The peninsula is now flooded with Russian Cossacks, a pro-Putin paramilitary group, and Nazi extremists. Since the invasion of Crimea, these groups have murdered at least one Tatar, abducted, robbed and beaten foreign and Ukrainian journalists, priests and civic activists. They have also targeted the small number of Jews living in Crimea. Many of the paramilitaries in Crimea and Russian-speaking eastern Ukraine are members of neo-Nazi parties and skinhead youth groups with ties to far-right extremists who are known for their racism and xenophobic hatred of migrants from the Caucasus and Central Asia.
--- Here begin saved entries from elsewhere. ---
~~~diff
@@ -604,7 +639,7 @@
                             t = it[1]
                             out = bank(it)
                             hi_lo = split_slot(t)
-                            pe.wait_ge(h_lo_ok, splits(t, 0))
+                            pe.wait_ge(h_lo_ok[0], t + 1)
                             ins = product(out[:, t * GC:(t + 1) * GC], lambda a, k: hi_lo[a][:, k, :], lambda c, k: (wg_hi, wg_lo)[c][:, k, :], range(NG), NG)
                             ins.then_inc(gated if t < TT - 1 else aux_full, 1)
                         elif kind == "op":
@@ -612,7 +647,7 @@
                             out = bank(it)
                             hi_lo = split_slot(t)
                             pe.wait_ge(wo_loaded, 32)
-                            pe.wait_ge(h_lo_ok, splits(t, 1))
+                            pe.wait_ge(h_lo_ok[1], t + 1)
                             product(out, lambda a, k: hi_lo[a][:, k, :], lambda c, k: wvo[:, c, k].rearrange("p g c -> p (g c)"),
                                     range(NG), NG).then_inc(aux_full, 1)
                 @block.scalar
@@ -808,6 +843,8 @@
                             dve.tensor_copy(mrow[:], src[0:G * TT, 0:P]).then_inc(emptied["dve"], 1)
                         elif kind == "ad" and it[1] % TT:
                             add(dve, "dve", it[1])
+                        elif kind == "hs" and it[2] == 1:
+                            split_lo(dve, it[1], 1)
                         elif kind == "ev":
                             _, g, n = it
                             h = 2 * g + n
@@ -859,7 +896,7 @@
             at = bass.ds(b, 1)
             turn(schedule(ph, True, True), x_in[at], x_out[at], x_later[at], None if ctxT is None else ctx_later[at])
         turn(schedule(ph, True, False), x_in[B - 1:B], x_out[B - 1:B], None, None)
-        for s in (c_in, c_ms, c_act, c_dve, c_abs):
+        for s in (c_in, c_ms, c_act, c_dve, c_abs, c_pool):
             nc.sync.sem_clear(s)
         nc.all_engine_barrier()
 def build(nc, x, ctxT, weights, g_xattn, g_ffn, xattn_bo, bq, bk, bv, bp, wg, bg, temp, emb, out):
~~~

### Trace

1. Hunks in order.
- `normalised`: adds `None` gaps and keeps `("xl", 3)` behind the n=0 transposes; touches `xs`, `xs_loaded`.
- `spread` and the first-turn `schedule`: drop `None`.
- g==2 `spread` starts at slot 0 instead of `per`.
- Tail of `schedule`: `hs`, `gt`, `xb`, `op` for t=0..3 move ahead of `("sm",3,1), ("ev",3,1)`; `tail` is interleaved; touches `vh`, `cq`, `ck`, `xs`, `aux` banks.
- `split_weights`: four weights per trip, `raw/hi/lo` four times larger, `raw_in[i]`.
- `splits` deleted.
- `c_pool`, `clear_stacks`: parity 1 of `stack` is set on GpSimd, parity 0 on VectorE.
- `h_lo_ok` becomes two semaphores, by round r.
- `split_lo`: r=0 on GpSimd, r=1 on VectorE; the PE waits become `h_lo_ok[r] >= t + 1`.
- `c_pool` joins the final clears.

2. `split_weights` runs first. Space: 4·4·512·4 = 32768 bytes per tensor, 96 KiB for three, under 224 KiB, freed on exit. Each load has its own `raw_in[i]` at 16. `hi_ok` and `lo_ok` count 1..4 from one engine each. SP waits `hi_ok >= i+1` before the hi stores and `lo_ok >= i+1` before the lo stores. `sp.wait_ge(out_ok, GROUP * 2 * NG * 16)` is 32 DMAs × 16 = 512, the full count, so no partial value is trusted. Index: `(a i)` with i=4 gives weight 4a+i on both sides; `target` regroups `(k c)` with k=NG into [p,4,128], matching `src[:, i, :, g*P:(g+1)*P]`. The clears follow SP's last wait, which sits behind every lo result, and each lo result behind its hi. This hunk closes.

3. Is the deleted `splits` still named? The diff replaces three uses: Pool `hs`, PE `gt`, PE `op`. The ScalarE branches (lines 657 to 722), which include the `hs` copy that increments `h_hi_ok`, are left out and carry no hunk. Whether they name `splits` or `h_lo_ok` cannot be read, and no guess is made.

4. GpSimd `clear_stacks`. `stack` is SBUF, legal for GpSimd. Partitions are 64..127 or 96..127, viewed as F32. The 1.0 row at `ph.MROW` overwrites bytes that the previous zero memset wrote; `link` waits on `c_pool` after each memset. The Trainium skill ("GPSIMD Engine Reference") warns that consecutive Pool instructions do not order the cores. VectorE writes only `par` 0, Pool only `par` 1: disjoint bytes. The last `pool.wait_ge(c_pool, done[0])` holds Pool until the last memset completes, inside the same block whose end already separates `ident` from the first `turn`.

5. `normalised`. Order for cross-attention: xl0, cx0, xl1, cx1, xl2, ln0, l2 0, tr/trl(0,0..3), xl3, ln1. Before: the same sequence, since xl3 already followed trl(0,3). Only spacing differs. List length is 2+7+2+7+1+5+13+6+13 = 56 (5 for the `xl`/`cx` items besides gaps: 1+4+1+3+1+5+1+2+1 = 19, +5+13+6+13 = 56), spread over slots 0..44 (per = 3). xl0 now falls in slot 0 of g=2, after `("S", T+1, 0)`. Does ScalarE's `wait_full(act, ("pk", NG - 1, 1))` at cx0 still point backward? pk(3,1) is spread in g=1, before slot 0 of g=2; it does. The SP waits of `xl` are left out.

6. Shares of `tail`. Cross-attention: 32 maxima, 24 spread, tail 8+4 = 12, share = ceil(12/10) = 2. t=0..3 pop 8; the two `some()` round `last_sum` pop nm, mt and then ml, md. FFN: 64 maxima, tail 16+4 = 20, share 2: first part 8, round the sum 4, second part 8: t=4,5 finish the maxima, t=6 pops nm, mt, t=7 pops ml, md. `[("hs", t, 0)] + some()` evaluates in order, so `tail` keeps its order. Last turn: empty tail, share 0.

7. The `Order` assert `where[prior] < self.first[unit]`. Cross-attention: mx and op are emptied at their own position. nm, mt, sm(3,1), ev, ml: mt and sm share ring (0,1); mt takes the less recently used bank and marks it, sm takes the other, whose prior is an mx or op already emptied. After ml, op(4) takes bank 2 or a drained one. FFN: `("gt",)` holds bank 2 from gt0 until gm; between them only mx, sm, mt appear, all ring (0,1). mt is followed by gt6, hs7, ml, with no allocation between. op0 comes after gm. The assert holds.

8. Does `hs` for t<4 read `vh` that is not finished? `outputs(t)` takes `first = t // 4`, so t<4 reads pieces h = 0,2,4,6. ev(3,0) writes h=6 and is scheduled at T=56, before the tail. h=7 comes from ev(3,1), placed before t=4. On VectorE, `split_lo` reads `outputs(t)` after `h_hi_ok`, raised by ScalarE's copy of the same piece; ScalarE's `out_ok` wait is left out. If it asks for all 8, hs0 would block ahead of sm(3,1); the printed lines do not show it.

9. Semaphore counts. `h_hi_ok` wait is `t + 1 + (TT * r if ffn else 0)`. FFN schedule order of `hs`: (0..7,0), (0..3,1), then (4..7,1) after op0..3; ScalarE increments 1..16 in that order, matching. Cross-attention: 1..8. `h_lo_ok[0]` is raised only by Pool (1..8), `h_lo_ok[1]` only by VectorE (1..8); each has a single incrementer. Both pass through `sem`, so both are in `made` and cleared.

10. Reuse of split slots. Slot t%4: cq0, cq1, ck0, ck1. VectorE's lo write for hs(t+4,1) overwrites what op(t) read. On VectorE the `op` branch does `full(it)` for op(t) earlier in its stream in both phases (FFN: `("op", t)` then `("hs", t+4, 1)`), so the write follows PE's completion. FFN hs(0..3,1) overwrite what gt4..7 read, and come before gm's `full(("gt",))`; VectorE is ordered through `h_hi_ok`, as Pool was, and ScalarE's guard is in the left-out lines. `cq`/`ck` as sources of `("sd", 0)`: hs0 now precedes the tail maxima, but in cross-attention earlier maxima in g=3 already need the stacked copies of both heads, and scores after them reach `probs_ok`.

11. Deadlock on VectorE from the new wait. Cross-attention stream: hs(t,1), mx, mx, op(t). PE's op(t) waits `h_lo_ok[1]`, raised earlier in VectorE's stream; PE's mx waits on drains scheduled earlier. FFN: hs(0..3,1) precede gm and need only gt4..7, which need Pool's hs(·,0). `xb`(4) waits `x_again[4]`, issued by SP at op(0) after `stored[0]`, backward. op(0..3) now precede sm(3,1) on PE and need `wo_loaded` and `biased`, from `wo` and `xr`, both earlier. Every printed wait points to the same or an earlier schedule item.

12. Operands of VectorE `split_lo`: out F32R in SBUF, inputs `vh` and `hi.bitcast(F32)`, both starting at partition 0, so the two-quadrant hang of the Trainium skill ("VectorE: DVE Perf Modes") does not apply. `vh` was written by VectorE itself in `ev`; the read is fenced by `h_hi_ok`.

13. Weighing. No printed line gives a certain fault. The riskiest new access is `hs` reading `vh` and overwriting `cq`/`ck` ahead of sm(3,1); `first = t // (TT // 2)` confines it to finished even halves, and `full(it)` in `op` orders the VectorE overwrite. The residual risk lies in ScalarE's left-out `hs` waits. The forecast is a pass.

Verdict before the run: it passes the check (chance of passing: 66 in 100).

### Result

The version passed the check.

Earlier this month, concerned about the rise of racism and Islamophobia in Crimea, Tatar leaders revived the Tatar National Liberation Movement, which was last active during the Tatar exile in Central Asia in the 1980s. In a Crimea controlled by Russian nationalist groups, anti-Tatar racism will likely increase after Russia’s annexation of the peninsula is consolidated. A return to Soviet-style political repression would encourage young Tatars to press their case through violent means. The younger generation sees passive resistance by older Tatar dissidents as out of touch with reality. Growing discontent with Russian occupation will undoubtedly boost support for radical groups such as Hizb-ut-Tahrir al-Islami and al-Takfir wa al-Hijrah. Initially formed by Tatar refugees from Uzbekistan and other Central Asian countries, the two Islamic groups are considered terrorists in Central Asia and are banned in several countries, including Ukraine.
Meanwhile, contrary to Putin and Russian media’s propaganda, Russian-speaking Ukrainian Jews and ethnic Russians are playing a central role in the new Ukrainian government. Crimean Tatars, on the other hand, are likely to endure increased racial and political persecution under Putin’s Russia. Therefore the international attention, hitherto focused on overstated allegations of anti-Semitism in Ukraine, should shift toward the plight of Crimean Tatars, who face racist discrimination in Russia’s kleptocracy, where the rule of law is weak.
Taras Kuzio is a Toronto-based research associate at the Centre for Political and Regional Studies, Canadian Institute of Ukrainian Studies, at the University of Alberta.
The views expressed in this article are the author's own and do not necessarily reflect Al Jazeera America's editorial policy.